Fat suppression is commonly used in magnetic resonance (MR) imaging to suppress the signal from adipose tissue or detect adipose tissue.

It can be applied to both T1 and T2 weighted sequences.

Due to short relaxation times, fat has a high signal on magnetic resonance images (MRI). This high signal, easily recognised on MRI, may be useful to characterise a lesion.

However, small amounts of lipids are more difficult to detect on conventional MRI. In addition, the high signal due to fat may be responsible for artifacts such as ghosting and chemical shift. The high signal can also mask subtle contrast difference in non-fatty tissue by filling the dynamic range of the receiver with mostly fat signal.
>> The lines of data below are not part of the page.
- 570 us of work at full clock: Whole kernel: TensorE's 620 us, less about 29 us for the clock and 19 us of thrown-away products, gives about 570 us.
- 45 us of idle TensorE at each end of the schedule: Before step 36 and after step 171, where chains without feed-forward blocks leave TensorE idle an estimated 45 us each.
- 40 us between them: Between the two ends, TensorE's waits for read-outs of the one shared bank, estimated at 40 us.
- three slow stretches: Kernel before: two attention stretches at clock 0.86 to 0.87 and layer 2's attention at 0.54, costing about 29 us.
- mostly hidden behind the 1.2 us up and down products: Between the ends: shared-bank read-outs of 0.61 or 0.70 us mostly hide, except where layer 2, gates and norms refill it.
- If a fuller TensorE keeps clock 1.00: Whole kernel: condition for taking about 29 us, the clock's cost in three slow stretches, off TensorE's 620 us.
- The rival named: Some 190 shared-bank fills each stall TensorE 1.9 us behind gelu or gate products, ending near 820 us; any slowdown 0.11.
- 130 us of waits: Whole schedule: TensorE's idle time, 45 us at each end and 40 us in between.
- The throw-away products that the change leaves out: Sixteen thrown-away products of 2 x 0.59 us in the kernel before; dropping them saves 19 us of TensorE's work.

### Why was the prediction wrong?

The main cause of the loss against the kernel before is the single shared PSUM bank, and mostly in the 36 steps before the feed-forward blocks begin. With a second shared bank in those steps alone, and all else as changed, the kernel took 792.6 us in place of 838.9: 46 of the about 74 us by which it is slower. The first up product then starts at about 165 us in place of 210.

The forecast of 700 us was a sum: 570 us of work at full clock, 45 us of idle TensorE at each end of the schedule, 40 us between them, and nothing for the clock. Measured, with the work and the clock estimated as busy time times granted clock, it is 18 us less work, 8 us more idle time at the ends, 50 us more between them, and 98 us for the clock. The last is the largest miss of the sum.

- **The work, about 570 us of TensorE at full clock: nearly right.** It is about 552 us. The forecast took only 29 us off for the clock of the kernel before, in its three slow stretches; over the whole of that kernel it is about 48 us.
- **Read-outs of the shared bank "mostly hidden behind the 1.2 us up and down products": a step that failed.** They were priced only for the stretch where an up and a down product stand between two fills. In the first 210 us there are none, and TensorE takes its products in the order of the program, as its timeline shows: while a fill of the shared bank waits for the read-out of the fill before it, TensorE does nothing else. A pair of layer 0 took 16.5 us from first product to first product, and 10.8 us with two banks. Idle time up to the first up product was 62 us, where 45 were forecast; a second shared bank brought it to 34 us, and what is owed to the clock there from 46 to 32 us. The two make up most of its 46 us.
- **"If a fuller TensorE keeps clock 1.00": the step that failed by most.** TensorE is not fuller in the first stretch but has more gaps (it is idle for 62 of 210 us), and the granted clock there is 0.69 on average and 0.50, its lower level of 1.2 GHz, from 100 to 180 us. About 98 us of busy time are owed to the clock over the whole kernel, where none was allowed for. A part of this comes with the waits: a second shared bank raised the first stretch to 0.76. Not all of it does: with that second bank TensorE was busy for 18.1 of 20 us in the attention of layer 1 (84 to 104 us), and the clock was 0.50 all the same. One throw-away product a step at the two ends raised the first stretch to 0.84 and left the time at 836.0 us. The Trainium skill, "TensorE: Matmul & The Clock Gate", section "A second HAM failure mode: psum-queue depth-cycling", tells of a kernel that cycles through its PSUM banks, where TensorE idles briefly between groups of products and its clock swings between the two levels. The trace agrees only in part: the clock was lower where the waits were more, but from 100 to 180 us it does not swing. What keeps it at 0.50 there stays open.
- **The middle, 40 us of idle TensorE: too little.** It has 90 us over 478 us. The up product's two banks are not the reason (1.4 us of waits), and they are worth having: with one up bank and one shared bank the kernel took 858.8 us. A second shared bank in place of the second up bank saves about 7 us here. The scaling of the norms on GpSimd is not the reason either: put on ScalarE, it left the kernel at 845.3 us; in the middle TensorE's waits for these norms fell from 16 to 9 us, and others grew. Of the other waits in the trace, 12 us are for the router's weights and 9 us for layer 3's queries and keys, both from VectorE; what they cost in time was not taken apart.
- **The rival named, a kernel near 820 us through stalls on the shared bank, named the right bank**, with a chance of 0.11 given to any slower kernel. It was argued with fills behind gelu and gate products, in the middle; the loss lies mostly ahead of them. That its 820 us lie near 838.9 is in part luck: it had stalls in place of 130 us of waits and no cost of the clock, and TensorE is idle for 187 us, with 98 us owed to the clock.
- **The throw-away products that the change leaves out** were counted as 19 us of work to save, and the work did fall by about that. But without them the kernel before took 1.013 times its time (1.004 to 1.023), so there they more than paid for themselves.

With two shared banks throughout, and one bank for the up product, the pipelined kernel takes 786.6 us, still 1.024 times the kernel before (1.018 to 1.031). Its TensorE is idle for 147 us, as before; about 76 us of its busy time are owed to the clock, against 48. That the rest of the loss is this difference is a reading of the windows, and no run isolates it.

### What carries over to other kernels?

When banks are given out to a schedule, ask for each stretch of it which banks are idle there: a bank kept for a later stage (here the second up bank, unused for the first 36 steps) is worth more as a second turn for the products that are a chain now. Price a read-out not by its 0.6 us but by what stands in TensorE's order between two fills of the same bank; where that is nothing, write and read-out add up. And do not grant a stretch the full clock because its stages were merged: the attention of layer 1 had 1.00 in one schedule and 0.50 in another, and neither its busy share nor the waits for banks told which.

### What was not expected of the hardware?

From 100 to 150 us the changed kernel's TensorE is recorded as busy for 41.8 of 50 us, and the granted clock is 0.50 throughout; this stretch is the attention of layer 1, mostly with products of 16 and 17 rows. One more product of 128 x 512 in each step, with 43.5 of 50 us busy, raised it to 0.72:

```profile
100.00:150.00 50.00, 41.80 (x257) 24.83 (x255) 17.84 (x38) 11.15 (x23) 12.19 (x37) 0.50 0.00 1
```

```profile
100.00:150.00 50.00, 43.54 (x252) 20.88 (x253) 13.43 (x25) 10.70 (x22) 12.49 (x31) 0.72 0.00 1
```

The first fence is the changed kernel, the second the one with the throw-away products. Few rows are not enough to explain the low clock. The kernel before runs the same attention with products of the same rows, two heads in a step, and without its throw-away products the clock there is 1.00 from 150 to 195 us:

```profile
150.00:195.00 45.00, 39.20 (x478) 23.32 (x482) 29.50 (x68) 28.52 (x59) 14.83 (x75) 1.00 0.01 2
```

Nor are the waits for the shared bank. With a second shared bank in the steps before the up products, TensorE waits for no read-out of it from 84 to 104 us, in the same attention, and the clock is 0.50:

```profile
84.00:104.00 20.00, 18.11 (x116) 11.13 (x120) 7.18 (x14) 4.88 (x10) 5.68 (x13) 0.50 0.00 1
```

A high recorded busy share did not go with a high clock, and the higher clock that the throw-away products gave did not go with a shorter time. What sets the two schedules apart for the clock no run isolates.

Lastly, a contrast enhancing tumour may be hidden by the surrounding fat. These problems have prompted development of fat suppression techniques in MRI.

Fat suppression can be achieved in a number of different ways:

difference in resonance frequency with water by means of frequency selective pulses (CHESS)

phase contrast techniques (by same mechanism as black boundary or india ink artifacts)

short T1 relaxation time by means of inversion recovery sequences (STIR technique)

Dixon method

hybrid techniques combining several of these fat suppression techniques such as SPIR (spectral presaturation with inversion recovery)

Selection of a fat suppression technique should depend on the purpose of the fat suppression (contrast enhancement vs. tissue characterisation) and the amount of fat in the tissue being studied, the field strength of the magnet and the homogeneity of the main magnetic field.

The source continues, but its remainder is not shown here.